Liquidia uses its proprietary PRINT technology that enables precise production of uniform drug particles designed to improve the safety, efficacy and performance of a wide range of therapies. Currently, Liquidia is focused on the development of two product candidates for which it holds worldwide commercial rights: LIQ861 for the treatment of pulmonary arterial hypertension (PAH) and LIQ865 for the treatment of local post-operative pain. 

Rocket’s fifth gene therapy program receives Fast Track Designation

RP-L401 was in-licensed from Lund University, under the research leadership of Dr. Johan Richter, M.D., Ph.D. and Dr. Ilana Moscatelli, Ph.D. The vector was in-licensed through a collaboration with Dr. Axel Schambach, M.D., Ph.D. of the Medizinische Hochschule Hannover. 

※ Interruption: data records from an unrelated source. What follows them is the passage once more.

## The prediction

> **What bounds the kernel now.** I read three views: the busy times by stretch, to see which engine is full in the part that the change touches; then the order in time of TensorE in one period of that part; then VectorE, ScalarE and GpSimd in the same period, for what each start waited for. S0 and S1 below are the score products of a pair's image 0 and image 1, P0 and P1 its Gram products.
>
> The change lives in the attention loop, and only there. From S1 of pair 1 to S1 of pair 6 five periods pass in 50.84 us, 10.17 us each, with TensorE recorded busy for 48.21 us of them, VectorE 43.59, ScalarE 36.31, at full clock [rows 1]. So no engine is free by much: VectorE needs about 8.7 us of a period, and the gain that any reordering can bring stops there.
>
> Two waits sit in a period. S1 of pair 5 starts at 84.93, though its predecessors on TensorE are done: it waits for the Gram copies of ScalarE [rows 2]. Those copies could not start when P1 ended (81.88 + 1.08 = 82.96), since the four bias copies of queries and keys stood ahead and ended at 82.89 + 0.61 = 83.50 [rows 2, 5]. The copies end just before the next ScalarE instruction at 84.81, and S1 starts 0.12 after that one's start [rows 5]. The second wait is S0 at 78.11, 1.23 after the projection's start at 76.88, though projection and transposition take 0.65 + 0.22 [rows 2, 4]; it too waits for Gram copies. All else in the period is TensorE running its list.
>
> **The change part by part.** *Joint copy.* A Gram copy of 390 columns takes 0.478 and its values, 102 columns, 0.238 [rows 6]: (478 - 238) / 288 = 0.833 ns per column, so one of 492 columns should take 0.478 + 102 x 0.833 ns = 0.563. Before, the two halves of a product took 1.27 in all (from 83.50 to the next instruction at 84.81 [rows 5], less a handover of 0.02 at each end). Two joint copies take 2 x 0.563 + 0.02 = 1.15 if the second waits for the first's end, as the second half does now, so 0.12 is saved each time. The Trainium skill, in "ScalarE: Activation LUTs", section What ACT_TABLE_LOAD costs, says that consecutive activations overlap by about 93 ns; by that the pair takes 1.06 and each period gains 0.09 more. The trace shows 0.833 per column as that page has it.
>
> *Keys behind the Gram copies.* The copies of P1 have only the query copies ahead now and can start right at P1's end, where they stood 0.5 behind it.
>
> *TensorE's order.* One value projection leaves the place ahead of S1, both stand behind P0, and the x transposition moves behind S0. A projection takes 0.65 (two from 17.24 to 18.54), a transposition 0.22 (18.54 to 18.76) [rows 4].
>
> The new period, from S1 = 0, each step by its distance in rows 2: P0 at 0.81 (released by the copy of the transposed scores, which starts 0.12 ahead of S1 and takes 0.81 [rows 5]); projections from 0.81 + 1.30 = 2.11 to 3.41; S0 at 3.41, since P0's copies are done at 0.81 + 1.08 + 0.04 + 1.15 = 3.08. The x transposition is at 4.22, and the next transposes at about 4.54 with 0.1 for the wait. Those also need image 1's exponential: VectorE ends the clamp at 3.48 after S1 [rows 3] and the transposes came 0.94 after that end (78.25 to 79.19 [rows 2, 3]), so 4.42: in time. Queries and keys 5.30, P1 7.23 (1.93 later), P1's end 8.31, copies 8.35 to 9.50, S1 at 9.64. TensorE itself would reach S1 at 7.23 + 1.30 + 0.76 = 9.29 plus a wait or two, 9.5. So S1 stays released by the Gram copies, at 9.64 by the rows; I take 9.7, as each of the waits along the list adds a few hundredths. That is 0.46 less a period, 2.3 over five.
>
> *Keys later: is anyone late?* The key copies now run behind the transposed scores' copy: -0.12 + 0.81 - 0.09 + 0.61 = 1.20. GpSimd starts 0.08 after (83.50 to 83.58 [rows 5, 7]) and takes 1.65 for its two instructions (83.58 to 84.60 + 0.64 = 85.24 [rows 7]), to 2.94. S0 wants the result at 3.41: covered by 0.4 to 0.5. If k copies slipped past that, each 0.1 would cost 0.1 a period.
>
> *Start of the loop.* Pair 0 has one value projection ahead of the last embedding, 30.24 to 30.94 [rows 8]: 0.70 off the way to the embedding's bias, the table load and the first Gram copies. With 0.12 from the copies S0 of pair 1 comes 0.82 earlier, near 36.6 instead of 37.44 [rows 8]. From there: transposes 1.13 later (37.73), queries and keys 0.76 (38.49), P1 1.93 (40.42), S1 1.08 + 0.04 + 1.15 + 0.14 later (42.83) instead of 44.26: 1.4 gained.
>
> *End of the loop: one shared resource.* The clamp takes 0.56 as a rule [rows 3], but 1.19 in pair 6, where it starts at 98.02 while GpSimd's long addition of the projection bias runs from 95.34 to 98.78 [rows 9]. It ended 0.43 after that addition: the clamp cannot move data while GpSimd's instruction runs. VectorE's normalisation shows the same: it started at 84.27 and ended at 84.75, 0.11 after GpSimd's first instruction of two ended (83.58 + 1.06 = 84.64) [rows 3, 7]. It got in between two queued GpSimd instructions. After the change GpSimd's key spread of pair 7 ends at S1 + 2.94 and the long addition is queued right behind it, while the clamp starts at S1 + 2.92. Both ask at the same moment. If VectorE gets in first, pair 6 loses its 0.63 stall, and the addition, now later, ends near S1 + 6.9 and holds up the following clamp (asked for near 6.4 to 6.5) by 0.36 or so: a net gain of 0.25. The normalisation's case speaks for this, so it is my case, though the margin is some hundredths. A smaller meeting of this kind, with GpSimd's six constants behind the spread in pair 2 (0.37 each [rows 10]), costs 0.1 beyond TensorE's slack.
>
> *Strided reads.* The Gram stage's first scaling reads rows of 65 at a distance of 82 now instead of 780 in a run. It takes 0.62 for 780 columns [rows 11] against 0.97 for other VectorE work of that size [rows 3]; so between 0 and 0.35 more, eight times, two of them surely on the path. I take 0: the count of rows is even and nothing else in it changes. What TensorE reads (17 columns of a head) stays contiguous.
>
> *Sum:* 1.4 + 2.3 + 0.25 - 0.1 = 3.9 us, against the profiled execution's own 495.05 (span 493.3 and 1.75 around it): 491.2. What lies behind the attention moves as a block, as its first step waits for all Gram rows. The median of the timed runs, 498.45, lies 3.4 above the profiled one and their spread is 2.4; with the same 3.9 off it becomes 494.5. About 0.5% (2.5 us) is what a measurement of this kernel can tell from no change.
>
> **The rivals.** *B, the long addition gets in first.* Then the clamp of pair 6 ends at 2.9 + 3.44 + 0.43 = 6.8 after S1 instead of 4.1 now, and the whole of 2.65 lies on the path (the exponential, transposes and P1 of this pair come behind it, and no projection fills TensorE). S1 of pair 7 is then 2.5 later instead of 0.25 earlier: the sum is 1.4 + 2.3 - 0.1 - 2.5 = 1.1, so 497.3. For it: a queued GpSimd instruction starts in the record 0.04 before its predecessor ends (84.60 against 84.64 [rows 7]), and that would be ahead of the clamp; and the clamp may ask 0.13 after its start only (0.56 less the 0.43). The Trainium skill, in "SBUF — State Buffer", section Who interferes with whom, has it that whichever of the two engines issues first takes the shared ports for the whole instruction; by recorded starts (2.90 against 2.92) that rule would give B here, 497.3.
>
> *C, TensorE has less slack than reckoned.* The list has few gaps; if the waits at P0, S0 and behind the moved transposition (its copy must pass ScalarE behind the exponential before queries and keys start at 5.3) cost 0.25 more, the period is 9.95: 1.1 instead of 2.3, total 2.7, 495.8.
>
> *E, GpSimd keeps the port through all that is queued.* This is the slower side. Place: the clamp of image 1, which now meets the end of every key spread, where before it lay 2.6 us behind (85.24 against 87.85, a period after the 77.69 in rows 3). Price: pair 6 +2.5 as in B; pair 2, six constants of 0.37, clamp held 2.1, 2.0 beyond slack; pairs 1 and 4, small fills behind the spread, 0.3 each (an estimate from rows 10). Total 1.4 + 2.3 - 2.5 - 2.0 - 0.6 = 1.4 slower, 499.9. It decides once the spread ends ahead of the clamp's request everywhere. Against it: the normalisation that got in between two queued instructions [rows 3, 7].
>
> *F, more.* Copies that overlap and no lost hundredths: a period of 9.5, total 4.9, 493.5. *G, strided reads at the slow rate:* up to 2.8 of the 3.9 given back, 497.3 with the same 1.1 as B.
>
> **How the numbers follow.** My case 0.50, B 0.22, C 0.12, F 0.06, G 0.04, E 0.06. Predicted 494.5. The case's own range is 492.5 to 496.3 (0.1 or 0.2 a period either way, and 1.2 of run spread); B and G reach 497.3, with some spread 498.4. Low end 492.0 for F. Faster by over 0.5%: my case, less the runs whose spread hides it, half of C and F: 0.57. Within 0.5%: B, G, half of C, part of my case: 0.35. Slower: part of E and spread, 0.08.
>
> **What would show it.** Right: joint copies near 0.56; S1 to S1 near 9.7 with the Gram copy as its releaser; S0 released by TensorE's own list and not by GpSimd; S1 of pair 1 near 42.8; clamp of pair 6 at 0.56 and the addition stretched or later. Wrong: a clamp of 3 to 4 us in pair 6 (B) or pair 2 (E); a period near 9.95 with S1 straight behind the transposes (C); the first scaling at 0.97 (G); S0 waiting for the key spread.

Rocket’s non-randomized, open-label Phase 1 clinical trial of RP-L401 for the treatment of IMO will enroll two pediatric patients, one month of age or older. The trial is designed to assess safety and tolerability of RP-L401, as well as preliminary efficacy, including potential improvements in bone abnormalities/density, hematologic status and endocrine abnormalities.

UCLA will serve as the lead trial site under principal investigator Donald B. Kohn, M.D., Professor of Microbiology, Immunology and Molecular Genetics, Pediatrics (Hematology/Oncology), Molecular and Medical Pharmacology, and member of the Eli and Edythe Broad Center of Regenerative Medicine and Stem Cell Research at the UCLA. 

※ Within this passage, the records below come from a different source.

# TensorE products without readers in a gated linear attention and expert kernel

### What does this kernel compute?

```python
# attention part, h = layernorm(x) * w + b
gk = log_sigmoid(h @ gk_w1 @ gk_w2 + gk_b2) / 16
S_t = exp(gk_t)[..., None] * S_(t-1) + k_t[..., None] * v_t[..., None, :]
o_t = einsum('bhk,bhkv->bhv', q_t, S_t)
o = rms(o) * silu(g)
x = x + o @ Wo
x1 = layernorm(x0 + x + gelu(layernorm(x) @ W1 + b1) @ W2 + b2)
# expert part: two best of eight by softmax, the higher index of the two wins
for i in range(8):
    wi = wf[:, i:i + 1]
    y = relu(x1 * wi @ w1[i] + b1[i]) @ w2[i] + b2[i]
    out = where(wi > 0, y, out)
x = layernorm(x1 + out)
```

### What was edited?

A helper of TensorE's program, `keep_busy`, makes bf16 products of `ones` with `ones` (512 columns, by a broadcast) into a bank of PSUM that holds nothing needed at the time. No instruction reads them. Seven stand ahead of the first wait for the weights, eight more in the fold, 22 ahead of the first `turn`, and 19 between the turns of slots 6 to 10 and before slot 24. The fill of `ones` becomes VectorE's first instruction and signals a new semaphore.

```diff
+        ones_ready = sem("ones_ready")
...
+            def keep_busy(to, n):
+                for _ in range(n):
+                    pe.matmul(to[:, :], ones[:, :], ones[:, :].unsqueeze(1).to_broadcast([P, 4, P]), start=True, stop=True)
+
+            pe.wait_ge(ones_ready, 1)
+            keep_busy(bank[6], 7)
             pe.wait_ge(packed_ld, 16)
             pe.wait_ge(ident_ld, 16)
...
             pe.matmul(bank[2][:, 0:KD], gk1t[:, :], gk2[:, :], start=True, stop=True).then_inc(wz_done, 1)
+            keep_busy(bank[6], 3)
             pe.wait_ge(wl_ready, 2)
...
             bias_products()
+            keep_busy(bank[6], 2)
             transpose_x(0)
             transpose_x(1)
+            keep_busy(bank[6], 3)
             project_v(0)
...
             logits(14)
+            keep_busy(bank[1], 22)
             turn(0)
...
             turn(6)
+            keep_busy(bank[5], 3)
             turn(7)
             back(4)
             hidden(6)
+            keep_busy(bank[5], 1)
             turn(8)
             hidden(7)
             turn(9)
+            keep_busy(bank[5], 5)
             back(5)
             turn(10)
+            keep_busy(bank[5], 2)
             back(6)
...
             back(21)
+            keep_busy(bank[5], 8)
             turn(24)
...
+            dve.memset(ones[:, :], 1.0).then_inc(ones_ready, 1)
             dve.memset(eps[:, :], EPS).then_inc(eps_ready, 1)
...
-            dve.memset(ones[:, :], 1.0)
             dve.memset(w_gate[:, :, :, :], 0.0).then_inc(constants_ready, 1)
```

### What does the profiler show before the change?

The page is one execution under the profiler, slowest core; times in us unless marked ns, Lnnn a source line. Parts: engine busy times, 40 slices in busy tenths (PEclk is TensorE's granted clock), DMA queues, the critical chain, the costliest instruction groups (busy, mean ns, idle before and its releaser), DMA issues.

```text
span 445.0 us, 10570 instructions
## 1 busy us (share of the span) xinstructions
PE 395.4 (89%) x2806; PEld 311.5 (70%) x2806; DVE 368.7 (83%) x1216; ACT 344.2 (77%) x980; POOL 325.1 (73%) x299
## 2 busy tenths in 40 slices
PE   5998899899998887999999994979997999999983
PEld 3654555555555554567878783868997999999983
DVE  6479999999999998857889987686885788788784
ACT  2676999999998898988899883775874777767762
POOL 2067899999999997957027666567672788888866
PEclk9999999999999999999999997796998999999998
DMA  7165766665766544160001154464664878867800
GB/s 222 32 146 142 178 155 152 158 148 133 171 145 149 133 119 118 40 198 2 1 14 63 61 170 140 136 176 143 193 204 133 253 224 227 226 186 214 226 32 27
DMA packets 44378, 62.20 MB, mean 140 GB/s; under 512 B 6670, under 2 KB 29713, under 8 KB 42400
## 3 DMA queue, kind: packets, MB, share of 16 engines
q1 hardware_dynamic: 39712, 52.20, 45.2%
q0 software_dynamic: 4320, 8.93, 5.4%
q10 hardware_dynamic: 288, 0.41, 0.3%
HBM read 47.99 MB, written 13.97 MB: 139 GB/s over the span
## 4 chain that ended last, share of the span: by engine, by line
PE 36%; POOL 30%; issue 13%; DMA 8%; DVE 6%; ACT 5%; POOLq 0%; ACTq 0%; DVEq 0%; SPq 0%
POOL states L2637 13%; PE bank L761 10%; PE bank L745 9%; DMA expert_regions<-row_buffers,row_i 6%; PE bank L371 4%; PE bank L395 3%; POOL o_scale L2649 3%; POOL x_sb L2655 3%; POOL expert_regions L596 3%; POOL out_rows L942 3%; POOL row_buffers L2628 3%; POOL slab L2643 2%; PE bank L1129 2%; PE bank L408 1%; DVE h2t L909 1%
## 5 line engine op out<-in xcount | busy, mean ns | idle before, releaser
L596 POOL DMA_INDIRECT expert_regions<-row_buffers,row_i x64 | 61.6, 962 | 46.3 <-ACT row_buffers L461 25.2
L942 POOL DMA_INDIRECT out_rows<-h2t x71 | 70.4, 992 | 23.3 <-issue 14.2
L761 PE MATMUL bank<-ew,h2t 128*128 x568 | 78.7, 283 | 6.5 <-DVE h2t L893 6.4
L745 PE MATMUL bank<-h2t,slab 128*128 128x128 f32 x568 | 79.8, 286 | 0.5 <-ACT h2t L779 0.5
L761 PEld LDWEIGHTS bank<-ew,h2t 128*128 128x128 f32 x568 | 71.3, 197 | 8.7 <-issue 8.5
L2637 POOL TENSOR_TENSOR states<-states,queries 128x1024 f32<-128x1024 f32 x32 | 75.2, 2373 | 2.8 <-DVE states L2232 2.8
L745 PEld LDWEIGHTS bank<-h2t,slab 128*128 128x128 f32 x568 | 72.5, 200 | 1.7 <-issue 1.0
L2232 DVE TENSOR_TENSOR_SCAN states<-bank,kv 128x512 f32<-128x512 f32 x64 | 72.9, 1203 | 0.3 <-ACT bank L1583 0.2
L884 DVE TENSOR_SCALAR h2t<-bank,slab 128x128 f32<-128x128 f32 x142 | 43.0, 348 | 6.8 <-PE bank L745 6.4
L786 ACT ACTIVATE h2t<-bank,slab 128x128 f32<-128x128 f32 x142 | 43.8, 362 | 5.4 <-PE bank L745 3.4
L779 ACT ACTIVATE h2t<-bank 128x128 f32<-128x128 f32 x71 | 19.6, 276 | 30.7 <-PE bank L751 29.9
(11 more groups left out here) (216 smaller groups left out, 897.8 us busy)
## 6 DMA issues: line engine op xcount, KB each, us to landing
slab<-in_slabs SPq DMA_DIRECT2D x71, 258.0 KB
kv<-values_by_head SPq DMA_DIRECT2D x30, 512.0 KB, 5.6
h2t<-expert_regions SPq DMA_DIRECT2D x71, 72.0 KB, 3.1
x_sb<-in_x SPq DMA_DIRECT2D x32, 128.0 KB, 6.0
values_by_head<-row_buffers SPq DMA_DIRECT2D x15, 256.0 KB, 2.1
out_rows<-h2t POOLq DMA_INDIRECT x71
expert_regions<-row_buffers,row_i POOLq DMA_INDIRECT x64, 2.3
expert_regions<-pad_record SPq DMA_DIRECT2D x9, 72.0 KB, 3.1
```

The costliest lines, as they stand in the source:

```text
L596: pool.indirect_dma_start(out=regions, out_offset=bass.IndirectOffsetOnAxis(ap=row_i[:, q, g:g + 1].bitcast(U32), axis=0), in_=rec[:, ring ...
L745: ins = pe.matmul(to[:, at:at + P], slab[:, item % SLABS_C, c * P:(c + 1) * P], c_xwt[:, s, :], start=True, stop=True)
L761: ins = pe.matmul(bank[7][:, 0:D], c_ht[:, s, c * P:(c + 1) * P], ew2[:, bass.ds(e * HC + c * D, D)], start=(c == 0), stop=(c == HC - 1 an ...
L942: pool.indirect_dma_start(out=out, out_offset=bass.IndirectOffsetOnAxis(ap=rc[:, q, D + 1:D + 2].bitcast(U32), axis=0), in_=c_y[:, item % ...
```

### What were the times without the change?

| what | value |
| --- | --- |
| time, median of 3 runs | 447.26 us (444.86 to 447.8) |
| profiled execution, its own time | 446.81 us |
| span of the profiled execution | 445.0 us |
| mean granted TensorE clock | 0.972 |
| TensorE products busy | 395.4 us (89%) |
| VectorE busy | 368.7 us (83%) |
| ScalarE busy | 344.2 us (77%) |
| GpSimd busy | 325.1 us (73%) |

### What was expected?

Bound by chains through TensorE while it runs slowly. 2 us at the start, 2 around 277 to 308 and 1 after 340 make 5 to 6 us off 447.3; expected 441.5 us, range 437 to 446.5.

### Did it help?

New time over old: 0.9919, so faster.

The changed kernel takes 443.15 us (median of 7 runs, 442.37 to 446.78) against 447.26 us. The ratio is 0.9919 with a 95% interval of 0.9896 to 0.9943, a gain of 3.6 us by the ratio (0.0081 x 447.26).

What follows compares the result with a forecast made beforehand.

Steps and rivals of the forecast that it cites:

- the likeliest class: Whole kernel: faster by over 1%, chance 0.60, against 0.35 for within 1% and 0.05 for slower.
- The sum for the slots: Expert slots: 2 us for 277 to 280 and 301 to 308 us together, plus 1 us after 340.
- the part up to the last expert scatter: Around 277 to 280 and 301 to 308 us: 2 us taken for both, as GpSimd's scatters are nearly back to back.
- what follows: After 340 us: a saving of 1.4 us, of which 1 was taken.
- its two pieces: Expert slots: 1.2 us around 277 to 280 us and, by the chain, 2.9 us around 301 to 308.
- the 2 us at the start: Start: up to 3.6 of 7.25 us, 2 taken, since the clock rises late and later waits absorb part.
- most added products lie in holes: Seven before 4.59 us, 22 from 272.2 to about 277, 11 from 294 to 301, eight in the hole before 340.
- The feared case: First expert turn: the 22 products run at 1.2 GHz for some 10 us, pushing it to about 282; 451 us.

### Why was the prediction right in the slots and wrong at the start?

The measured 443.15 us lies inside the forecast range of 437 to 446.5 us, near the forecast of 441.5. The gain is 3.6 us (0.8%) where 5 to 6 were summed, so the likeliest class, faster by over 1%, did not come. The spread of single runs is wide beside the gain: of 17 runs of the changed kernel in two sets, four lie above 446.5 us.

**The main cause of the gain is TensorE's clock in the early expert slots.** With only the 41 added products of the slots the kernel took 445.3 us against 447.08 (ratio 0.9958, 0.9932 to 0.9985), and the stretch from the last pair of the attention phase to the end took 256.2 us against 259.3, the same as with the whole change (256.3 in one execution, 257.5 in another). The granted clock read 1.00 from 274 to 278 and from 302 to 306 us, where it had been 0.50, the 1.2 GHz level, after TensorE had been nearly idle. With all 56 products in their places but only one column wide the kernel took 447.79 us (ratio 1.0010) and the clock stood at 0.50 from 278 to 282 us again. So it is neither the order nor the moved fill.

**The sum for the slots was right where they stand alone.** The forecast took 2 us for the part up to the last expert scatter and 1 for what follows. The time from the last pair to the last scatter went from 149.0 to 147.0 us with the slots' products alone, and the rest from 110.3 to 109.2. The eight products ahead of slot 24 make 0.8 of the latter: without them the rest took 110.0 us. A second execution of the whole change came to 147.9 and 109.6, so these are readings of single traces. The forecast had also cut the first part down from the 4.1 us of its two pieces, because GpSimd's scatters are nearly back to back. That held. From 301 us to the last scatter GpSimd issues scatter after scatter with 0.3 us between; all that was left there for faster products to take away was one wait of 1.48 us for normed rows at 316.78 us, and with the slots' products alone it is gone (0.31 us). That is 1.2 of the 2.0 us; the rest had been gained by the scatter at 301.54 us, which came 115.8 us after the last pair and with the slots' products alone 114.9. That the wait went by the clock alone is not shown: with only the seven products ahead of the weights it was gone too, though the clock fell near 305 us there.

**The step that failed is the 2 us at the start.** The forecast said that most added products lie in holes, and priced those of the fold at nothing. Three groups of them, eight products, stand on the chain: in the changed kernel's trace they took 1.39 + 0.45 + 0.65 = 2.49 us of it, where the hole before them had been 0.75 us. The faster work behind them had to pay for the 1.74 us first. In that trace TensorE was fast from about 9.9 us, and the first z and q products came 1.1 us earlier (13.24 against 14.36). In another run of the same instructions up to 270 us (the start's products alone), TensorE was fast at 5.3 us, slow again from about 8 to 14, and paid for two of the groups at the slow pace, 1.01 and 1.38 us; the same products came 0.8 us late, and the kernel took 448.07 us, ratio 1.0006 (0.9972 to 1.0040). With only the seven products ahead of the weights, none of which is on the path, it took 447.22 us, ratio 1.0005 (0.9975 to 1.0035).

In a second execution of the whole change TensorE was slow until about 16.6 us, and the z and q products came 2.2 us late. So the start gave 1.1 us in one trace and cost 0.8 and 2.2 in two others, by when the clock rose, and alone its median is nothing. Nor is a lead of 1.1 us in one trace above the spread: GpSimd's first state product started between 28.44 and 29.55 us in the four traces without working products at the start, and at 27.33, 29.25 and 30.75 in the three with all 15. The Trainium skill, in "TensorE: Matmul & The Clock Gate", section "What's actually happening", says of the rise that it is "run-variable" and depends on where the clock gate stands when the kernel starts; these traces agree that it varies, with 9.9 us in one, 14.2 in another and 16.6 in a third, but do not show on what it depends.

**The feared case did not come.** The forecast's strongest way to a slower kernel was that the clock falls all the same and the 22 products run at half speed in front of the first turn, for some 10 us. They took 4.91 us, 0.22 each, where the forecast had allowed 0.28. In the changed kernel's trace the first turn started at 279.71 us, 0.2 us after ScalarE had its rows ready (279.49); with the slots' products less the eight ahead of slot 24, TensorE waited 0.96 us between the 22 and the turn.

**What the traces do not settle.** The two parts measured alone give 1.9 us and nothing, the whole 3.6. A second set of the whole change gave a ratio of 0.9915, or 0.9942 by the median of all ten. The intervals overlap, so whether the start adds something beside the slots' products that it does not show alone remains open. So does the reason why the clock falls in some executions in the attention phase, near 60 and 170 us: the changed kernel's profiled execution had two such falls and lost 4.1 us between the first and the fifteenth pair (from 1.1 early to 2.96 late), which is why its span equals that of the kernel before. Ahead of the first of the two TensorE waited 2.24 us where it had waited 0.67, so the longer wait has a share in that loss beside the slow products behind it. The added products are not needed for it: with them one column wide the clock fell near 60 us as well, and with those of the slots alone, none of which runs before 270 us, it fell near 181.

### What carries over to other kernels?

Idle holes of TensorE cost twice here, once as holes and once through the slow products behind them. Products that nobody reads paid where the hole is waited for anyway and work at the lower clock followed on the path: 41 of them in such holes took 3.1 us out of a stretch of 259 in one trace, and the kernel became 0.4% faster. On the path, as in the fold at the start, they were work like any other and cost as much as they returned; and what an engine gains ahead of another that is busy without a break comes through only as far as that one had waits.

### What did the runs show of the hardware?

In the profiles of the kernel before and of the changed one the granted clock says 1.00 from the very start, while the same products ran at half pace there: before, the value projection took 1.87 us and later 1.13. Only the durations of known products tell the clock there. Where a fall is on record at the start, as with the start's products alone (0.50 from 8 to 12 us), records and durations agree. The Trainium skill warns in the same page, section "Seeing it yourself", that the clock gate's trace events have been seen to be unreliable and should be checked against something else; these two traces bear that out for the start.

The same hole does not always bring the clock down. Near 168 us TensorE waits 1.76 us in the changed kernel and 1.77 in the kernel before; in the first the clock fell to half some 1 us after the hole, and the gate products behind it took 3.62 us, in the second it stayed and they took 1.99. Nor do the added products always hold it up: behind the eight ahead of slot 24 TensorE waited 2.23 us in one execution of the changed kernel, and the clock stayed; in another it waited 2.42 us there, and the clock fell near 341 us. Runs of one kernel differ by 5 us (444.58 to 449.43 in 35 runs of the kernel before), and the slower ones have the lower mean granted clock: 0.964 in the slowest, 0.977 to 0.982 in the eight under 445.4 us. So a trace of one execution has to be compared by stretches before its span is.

Infantile Malignant Osteopetrosis (IMO) is a rare, severe autosomal recessive disorder caused by mutations in the TCIRG1 gene, which is critical for the process of bone resorption. Mutations in TCIRG1 interfere with the function of osteoclasts, cells which are essential for normal bone remodeling and growth, leading to skeletal malformations, including fractures and cranial deformities which cause neurologic abnormalities including vision and hearing loss. Patients often have endocrine abnormalities and progressive, frequently fatal bone marrow failure. As a result, death is common within the first decade of life. IMO has an estimated incidence of 1 in 200,000. The only treatment option currently available for IMO is an allogenic bone marrow transplant (HSCT), which allows for the restoration of bone resorption by donor-derived osteoclasts which originate from hematopoietic cells. Long-term survival rates are lower in IMO than those associated with HSCT for many other non-malignant hematologic disorders; severe HSCT-related complications are frequent. There is an urgent need for additional treatment options.